(Records from a dataset)
______________________________
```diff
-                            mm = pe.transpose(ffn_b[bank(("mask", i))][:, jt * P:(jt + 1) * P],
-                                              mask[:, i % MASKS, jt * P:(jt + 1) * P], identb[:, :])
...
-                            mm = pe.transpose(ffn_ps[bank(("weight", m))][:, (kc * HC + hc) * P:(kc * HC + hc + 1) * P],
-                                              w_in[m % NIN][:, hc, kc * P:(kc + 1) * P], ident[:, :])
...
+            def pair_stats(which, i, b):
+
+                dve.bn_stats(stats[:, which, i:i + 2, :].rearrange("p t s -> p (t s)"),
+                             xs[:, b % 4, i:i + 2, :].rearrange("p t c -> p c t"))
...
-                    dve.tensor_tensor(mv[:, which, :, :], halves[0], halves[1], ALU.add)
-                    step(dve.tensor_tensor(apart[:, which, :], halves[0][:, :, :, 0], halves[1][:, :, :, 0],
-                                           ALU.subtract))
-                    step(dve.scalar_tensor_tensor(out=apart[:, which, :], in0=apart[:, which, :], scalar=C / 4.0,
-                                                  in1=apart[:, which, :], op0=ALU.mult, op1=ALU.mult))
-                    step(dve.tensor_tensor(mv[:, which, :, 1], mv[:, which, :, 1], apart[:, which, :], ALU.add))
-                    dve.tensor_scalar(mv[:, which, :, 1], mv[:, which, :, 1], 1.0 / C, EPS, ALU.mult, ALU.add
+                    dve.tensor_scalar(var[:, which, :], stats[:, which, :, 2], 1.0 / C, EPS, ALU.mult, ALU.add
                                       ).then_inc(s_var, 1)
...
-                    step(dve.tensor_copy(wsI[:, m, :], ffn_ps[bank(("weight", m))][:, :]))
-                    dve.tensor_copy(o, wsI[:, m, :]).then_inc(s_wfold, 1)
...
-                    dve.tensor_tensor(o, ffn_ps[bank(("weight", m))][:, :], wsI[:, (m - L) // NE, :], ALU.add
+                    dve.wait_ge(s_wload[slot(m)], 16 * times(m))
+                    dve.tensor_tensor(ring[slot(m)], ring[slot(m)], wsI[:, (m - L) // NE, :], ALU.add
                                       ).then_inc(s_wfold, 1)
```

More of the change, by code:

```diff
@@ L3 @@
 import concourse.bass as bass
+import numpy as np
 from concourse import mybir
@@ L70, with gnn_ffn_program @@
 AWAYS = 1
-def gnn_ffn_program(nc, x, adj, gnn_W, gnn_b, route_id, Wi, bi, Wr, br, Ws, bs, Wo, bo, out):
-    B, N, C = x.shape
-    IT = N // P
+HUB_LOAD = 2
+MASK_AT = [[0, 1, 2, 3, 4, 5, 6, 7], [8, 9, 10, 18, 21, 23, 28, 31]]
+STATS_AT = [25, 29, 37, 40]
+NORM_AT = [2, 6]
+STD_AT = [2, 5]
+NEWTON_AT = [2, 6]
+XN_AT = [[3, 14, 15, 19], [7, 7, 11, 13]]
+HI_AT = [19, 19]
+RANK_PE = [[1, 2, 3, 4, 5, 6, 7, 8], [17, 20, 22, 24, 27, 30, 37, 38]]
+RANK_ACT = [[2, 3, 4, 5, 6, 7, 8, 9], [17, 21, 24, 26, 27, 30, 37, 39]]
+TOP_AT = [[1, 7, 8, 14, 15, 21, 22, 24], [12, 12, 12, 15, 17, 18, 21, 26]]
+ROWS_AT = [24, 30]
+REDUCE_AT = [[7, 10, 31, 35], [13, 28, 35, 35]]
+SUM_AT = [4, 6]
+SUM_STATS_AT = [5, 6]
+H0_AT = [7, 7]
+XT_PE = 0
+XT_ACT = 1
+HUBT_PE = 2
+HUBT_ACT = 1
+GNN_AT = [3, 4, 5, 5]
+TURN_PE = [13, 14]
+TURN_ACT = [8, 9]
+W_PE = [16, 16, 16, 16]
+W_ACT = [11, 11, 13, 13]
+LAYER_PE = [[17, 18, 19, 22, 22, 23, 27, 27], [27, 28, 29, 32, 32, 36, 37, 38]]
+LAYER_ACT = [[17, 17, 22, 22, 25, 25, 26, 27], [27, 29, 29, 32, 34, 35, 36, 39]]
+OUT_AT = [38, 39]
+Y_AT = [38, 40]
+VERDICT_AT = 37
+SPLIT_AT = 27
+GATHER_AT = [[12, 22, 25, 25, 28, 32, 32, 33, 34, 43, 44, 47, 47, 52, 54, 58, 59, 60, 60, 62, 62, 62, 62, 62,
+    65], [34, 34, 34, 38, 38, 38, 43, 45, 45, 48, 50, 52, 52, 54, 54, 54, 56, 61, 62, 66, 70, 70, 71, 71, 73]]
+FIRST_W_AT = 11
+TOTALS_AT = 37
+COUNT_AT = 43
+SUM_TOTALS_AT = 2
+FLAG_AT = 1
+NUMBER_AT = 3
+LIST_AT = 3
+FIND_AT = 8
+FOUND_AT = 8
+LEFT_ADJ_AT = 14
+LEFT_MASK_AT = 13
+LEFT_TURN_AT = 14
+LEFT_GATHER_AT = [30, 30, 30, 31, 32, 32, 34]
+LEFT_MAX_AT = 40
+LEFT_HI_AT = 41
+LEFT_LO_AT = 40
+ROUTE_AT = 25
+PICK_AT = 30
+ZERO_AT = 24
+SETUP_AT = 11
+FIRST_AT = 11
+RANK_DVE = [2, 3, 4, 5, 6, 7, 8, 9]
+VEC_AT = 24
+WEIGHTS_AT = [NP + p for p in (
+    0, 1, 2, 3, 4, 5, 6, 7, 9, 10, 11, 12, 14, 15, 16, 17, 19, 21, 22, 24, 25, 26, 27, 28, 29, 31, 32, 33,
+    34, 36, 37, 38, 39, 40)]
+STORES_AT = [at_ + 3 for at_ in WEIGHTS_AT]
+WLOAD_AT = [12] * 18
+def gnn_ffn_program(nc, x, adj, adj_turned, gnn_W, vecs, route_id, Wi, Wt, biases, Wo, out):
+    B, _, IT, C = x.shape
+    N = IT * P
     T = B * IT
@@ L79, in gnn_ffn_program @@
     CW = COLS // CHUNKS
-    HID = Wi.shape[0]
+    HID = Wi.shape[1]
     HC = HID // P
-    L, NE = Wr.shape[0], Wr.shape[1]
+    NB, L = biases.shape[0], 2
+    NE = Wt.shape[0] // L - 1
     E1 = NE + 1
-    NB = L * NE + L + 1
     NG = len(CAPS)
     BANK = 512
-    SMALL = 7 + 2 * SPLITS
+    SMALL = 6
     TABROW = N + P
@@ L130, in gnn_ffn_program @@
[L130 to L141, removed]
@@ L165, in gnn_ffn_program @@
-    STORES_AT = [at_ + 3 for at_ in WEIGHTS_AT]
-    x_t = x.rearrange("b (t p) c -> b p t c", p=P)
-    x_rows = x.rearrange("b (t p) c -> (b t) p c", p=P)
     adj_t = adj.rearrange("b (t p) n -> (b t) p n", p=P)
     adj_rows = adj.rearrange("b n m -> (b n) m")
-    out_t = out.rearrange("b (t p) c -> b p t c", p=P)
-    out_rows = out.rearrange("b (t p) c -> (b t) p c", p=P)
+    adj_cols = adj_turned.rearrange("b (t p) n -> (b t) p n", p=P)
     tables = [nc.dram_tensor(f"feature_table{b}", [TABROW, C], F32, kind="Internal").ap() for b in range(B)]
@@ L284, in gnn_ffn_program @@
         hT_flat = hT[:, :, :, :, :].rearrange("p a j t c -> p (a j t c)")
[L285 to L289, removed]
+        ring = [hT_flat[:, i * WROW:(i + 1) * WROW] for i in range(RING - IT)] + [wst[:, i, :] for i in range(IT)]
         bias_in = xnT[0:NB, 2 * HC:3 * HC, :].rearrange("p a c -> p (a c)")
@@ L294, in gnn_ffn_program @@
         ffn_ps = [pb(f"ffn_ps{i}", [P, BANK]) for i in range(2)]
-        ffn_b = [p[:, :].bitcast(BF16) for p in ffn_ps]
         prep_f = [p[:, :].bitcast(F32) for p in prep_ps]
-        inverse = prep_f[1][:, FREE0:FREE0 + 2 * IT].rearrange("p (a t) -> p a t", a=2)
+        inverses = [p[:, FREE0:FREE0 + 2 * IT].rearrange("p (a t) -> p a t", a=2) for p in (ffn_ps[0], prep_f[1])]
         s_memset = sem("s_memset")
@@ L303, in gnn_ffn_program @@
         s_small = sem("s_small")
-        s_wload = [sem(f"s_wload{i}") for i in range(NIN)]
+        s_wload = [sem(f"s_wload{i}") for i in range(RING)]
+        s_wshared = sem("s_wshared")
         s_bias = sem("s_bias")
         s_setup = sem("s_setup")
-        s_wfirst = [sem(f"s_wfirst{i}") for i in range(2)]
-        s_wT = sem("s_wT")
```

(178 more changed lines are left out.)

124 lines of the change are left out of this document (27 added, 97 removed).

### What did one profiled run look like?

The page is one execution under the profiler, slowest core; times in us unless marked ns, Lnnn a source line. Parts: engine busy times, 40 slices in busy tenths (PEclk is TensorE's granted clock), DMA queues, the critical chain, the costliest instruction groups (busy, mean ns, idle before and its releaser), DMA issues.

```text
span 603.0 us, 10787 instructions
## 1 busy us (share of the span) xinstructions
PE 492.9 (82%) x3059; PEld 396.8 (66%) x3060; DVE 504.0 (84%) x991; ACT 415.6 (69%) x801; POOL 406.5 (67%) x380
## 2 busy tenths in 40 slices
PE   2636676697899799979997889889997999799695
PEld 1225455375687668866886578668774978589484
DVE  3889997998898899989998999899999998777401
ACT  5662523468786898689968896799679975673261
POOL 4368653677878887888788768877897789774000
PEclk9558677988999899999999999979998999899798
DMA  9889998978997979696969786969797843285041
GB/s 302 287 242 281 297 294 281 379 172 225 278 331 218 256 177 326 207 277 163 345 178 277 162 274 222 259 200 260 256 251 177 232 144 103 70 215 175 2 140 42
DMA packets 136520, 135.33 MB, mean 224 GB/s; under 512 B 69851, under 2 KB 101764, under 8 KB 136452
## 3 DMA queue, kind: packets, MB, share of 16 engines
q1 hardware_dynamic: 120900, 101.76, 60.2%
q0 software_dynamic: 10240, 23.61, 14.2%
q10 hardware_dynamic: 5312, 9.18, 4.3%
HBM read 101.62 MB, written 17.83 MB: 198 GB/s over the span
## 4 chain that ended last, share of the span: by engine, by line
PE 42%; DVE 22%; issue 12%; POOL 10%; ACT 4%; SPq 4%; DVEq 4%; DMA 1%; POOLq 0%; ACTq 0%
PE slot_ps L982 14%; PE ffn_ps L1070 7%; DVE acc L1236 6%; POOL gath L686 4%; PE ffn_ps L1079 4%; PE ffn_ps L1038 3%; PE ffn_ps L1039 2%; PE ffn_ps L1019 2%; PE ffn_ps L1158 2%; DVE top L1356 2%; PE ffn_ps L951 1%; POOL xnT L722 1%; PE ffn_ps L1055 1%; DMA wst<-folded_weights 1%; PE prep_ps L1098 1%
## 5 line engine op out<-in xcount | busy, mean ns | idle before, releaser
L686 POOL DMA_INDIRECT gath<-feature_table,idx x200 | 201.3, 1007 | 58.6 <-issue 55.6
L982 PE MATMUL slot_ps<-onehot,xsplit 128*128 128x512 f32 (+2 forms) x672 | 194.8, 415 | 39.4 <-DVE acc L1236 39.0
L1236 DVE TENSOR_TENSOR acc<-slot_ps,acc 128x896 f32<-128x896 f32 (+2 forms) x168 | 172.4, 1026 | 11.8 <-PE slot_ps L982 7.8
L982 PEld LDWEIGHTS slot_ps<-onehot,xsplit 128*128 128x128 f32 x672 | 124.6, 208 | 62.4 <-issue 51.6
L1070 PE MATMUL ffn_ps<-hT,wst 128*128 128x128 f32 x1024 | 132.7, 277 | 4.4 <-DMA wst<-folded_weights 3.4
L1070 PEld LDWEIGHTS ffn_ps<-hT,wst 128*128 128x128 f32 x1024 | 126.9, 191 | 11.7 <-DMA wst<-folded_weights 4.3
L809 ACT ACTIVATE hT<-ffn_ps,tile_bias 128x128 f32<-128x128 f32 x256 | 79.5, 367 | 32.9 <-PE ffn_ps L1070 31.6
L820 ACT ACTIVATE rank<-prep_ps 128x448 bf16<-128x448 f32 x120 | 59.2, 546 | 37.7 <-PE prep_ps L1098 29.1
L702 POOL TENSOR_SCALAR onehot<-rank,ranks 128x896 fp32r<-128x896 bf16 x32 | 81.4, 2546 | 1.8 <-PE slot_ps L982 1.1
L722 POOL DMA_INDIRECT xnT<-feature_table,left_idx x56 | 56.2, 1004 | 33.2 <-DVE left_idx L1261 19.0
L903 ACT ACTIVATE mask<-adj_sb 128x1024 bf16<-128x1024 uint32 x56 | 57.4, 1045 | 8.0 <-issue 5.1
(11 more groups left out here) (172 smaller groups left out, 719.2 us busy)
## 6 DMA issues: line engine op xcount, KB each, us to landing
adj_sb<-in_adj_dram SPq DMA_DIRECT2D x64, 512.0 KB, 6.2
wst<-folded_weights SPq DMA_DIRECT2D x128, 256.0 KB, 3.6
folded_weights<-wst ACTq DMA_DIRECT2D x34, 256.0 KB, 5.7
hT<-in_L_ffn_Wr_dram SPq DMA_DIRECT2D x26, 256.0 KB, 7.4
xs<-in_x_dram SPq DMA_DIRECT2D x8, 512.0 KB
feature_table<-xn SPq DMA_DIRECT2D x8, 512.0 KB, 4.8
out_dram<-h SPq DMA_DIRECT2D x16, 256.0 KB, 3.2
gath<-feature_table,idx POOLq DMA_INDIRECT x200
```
______________________________
> [What is being asked]:
Copy out every line of the data where the word "import" occurs.

> [Result of this exercise]:
 import concourse.bass as bass
+import numpy as np
 from concourse import mybir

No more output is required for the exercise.